When we were planning our trip to Mexico City, we teeter-tottered between a standard hotel in the heart of Roma, where we would have a view of the Angel de Independencia and be surrounded by other extranjeros eager to walk to streets, equally unfamiliar with the rules, and an AirBNB apartment located in the Guerrero, slightly away from the main road. I am extremely happy we went with the latter.
The perks of AirBNB are known to many, and the world over too. It was significantly cheaper to rent this apartment for $40 per night, than it was to rent a single hotel room for upwards of $150 a night. This apartment is huge, big enough for Mike and I to permanently move into and be happy living in, and just as tempting an idea. It’s got a bit of history, being the home of a passed away father whose son wanted to dedicate the space to the man he loved. It is a mix between a modern renovation with recessed lighting and white walls, and a vintage memory, housing original kitchen tiles and a retro oven. An original brick wall acts as a beautiful backdrop in the small dining room, its corner intersecting with a contrasting black granite countertop and new wooden shelving.
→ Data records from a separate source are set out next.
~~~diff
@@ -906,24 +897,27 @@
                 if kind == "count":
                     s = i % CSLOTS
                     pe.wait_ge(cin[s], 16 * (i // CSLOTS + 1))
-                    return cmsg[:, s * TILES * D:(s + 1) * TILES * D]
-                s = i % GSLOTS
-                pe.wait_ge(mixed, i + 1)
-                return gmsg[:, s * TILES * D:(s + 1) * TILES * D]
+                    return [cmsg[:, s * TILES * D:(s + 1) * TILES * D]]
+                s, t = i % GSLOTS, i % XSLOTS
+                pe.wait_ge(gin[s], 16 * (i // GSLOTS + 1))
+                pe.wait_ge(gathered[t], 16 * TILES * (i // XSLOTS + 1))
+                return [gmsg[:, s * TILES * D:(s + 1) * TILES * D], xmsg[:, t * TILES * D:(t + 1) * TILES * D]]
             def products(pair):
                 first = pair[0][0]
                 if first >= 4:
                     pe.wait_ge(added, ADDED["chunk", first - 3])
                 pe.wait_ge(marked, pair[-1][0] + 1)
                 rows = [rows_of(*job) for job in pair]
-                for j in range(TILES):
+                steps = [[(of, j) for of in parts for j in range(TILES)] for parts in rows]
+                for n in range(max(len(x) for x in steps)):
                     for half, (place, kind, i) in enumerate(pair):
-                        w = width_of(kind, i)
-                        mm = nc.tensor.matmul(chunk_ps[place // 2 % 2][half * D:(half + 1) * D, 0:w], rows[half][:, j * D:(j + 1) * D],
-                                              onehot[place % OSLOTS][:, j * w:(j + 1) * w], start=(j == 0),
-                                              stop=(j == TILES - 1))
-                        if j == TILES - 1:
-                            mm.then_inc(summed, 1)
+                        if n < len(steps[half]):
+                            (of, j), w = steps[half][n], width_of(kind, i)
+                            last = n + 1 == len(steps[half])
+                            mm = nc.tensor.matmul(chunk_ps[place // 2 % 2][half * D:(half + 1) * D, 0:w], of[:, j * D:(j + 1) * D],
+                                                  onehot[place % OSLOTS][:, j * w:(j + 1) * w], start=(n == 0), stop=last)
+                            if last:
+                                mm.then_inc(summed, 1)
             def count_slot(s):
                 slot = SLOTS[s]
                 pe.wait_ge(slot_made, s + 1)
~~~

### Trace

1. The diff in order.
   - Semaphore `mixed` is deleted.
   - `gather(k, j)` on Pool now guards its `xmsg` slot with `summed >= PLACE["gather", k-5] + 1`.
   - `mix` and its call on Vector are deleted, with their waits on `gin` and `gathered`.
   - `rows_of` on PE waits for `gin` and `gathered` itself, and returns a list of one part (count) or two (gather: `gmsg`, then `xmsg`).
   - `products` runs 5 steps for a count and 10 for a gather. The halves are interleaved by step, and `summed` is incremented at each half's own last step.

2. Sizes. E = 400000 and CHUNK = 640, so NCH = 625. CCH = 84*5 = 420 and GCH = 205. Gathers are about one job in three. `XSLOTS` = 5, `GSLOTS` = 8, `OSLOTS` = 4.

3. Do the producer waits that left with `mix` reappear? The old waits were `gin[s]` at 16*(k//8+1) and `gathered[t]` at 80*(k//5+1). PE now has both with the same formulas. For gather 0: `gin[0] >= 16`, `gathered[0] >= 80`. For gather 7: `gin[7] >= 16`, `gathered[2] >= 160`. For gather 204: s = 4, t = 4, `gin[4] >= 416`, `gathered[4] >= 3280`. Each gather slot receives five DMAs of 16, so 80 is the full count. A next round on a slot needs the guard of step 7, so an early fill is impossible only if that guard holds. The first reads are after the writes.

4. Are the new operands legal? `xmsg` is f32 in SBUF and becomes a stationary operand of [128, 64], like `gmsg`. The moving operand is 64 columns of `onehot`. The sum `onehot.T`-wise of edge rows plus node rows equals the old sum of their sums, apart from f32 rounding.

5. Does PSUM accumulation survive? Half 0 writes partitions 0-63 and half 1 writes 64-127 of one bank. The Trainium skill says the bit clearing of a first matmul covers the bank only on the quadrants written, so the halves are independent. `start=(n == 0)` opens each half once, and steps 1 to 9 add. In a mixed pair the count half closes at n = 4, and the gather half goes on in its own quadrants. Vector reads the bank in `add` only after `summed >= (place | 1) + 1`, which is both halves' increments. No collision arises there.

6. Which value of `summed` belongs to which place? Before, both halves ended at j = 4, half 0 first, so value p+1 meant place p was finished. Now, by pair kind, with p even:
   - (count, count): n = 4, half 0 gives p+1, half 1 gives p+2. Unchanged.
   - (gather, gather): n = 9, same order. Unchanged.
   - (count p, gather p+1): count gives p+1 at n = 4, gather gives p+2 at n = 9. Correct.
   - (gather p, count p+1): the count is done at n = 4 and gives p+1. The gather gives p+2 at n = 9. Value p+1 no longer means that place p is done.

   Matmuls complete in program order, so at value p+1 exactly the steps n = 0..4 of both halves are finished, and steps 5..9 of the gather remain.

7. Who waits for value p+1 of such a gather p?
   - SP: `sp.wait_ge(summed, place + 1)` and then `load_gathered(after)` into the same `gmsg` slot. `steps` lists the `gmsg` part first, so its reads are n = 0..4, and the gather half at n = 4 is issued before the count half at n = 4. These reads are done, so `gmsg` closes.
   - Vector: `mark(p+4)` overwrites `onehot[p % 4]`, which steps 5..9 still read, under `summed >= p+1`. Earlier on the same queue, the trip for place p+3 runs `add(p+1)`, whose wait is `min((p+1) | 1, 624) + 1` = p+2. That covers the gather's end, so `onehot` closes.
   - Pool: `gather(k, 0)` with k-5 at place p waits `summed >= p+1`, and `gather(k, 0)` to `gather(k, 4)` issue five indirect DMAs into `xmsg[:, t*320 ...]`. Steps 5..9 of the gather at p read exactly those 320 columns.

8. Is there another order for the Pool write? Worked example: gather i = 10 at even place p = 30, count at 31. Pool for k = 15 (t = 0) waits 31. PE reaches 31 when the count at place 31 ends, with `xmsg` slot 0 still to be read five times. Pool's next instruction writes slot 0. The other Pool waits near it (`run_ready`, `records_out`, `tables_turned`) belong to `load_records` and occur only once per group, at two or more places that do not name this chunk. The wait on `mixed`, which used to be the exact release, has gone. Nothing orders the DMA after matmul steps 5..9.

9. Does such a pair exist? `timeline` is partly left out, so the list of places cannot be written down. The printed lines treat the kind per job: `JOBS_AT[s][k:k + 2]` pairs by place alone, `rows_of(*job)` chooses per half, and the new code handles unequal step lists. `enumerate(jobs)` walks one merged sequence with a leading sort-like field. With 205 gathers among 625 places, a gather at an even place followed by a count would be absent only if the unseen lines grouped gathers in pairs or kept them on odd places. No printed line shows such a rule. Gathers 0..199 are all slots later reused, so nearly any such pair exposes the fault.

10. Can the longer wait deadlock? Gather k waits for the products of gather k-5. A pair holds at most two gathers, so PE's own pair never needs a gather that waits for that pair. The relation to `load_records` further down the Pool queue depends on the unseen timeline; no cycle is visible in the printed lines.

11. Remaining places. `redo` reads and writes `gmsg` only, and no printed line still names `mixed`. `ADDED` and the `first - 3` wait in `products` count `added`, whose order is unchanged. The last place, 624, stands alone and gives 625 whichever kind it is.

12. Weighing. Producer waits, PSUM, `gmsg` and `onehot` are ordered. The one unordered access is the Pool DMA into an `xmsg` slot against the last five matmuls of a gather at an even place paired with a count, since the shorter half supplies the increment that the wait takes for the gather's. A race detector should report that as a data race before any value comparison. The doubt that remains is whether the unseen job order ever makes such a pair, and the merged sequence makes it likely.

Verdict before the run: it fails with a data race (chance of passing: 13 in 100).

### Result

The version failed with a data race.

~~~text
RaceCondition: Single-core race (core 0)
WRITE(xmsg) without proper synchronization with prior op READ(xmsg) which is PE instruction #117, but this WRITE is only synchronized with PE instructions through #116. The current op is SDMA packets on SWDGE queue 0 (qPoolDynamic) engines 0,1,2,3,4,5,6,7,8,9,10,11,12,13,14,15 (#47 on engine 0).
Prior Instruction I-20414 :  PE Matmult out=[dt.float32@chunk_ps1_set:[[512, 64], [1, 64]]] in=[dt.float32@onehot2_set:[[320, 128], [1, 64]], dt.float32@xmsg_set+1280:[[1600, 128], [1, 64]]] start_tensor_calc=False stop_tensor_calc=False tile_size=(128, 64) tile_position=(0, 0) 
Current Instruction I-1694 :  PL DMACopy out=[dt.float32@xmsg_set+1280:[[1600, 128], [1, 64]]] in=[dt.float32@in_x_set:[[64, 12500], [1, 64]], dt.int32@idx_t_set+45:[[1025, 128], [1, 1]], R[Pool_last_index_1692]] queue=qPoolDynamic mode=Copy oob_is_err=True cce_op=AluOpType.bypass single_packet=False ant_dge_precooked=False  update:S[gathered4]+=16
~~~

The shower is tall and modern, exhibiting good temperature and strong pressure as water falls onto a cobblestone floor on the opposite side of a thick pane of glass. The furnishings of the place is functional, and minimal, just our cup of tea.
But what I love most about choosing AirBNB is the way in which it helps us feel a bit more dissociated with our identity as foreigners. Admission into the apartment required meeting up with Chacha, a friendly man with afro hair and a big smile, who happens to own the tienda downstairs and slightly next door. After guiding us into the gated alleyway, painted yellow, a perfect signature of the surrounding buildings, he dropped us off in front of a bright blue door atop red marbled stairs. After a quick explanation of how to access the keys, and with an invitation to pop by his shop for any of our daily needs, off he went to leave us feeling completely displaced, but interestingly, happy to be so.
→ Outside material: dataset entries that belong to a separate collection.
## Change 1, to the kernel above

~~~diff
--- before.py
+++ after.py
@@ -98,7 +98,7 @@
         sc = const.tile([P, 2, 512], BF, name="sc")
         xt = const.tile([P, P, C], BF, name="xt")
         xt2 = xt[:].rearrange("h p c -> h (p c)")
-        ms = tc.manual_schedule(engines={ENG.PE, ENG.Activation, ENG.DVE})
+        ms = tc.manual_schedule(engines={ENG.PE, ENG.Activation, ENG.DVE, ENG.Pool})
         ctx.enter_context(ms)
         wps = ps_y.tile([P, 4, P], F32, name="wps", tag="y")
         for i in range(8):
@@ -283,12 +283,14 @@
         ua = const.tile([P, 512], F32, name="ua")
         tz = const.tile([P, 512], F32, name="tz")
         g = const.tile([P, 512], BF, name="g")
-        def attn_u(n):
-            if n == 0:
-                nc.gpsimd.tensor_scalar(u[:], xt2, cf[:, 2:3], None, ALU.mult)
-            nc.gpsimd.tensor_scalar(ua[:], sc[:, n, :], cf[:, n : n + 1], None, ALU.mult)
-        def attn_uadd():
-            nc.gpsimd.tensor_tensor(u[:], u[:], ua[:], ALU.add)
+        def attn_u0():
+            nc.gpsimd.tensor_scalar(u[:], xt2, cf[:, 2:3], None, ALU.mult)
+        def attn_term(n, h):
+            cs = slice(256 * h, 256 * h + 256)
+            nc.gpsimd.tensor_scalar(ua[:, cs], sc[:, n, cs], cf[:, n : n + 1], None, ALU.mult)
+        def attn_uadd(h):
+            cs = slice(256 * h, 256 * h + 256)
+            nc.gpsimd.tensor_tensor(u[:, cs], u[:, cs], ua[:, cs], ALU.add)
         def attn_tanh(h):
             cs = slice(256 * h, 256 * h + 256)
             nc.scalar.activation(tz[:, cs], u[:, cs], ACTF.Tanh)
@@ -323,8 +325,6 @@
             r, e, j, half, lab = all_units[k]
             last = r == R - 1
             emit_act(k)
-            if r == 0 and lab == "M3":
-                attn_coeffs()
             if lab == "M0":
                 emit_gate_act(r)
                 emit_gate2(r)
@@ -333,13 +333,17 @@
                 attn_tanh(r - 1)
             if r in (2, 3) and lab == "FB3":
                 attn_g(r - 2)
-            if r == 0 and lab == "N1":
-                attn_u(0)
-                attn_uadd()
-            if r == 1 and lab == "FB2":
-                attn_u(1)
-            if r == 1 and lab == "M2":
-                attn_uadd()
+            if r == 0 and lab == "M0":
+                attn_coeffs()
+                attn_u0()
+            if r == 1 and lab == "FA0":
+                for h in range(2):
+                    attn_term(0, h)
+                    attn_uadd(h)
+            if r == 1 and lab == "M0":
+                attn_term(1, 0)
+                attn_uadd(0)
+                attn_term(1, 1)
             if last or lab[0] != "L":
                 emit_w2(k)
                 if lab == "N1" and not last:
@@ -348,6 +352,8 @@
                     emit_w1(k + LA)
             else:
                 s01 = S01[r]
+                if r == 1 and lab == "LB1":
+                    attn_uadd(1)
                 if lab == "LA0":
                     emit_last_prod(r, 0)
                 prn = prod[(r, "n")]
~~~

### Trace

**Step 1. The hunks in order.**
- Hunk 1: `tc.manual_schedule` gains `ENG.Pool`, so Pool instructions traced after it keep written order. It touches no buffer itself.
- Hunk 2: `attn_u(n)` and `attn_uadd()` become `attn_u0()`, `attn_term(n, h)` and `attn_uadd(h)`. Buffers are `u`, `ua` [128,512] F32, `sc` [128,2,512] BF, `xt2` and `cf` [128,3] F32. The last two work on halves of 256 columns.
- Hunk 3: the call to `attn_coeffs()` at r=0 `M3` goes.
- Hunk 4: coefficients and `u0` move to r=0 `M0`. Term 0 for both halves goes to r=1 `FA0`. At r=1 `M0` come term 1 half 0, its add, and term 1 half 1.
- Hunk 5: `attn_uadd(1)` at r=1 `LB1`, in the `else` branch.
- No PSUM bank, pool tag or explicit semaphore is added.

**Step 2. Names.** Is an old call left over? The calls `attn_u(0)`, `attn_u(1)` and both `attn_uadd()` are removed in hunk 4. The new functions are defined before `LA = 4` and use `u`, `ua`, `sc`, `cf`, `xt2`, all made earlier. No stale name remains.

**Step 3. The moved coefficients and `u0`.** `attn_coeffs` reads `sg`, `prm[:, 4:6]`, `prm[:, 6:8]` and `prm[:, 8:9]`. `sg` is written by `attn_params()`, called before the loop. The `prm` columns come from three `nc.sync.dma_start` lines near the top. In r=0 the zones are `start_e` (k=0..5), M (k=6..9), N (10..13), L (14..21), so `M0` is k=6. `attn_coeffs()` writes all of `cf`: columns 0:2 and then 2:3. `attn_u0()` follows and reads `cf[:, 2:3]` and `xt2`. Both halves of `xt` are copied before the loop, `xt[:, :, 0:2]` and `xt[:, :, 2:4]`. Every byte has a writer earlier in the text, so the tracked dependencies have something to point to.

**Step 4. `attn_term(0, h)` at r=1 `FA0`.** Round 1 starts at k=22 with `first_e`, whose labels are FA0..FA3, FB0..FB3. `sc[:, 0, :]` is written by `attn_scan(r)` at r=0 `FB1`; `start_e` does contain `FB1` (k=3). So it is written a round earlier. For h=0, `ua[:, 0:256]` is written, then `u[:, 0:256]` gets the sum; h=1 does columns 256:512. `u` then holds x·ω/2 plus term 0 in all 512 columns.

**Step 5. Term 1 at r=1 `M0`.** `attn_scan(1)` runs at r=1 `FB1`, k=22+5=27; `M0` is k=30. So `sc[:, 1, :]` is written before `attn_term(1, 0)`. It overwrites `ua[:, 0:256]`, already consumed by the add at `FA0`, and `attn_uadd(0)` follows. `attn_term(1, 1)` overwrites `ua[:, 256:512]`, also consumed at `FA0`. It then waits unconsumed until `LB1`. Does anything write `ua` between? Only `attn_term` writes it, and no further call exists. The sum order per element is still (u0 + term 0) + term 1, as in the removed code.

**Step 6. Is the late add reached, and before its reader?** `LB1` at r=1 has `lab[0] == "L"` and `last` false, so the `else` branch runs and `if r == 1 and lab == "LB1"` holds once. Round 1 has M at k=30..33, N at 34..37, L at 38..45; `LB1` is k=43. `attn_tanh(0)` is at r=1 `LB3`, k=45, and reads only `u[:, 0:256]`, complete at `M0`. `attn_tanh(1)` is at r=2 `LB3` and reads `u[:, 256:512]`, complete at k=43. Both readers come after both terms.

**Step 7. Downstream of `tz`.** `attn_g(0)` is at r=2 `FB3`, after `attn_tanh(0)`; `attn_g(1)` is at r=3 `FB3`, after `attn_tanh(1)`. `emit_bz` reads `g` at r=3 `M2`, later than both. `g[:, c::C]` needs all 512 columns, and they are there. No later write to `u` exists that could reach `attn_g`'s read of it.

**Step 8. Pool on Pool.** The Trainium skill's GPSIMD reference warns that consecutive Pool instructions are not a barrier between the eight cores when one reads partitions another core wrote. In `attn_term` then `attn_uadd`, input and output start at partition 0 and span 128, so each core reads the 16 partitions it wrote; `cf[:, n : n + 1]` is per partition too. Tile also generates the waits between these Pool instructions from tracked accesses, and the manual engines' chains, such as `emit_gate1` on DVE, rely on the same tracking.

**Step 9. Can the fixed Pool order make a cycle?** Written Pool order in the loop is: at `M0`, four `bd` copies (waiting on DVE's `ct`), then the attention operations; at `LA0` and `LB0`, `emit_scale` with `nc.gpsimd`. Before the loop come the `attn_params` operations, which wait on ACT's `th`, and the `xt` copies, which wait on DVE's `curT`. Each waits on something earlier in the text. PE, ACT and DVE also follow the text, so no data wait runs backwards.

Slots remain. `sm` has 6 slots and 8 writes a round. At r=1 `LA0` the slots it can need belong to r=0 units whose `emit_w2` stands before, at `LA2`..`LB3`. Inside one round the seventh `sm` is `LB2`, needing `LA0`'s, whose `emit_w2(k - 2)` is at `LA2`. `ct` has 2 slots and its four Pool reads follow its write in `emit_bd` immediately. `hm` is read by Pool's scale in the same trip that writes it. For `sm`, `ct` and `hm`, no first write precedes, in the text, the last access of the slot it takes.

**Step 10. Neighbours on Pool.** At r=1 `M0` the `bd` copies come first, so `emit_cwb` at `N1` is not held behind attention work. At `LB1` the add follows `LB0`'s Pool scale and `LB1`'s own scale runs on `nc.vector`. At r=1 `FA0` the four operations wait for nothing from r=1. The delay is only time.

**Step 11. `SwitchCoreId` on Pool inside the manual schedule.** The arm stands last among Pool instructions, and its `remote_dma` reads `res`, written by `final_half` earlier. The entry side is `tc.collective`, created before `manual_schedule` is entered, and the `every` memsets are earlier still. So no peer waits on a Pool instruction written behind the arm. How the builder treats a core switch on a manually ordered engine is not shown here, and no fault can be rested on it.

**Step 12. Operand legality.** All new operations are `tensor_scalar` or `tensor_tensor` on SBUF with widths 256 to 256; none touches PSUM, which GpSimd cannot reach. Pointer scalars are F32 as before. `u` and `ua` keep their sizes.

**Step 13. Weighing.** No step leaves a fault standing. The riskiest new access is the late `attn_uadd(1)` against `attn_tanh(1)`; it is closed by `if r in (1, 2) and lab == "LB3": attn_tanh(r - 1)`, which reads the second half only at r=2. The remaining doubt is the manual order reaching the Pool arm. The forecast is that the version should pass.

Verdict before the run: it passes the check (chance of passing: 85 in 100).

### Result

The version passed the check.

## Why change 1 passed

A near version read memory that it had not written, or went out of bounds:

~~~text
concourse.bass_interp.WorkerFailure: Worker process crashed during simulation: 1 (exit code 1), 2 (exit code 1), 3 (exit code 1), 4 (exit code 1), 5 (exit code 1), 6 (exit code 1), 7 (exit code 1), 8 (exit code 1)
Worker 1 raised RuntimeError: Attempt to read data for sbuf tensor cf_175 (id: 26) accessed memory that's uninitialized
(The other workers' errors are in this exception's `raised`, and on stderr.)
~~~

Light floods into the heavily windowed apartment, but even more so do the sounds, floating in through a broken window sill in the living room. Sounds of automobiles honking in the traffic of surronding busy streets, as expected in a city as populous as this. Sounds of a neighboring gal saying Buenas Tardes to Chacha as she bicycles her way into the gated alley across the street. The sound of mothers urging their ninos to walk just a bit faster as they hurry off to school. The sound of kids playing in the streets as the sun sets, and as the smells of neighboring kitchens slowly waft into our own.
Our location is close enough to the main street, La Reforma, that we can walk to it and be a straight shot away from the rest of the more affluent, tall, buildings and restuarant-laden streets (albeit a few miles down the way), where we and all the other visitors of Mexico may spend on the things we take for granted. But the location is remote enough from downtown that one turn in the opposite direction, and we see the people who live through their day to day on the streets, selling whatever they can, wearing clothes with holes and worn down shoes, sitting under plastic tents made of sticks to shield from both rain and sun.
From my window, I stare at graffiti walls on a chipping blue paint, and trash on the streets. Discarded crates left on their sides to rot. Cars dented, chipped, fading. It smells of city streets when it gets warm in the afternoons. It’s enough to keep one grounded. A beautiful reminder that although there is a small part of this city dedicated to entertaining people with some of the Top 50 restaurants in the world and historic sites and museums that contain so much beauty, there is a larger part that is just trying to get by one day at at time.
This is part of the feeling of being displaced. Taking part in the glamor and the glitz of what geoarbitrage can afford any American visiting Mexico, and also taking part in the reality of the people who live in it. Just as I feel in limbo with which language to speak, responding in whichever language they choose to speak with me, and not realizing when I make the switch, regardless of which person I am talking to. And for this I am grateful. I don’t think I would have ever experienced Mexico City in this way if, like many visitors, we decided to stay in the heart of it all, where every site was walkable, the streets are kept clean, and people speak English. And to hear Mike say, “I love this city”, after we just walked through an alleyway of streets filled with rubble and reeking of piss and filled with mostly men outdoors breaking down their home-made tiendas in the middle of the narrow street, it really makes me think that we could live here a few months to learn more about the culture and the people. I could get used to saying Buenos Dias to Chacha every morning, just as I could get used to the broken window sill, and the sounds of traffic, eating great food, and being surrounded by a friendly population of cuidadanos.
With that, I would highly recommend AirBNB in an attempt to integrate with the foreigners less and the locals more. I know it may throw some out of their comfort zone, but for what reasons do we really travel and can we really understand the lifestyles of fellow humans in other countries if we purposefully blind ourselves to it? Mike and I mostly travel to understand, to get some grasp of the larger world view, and to slowly put the pieces of a grand and complicated puzzle together. We will likely spend our lives doing it and never get close, except for little decisions such as these that help us get just a little bit closer.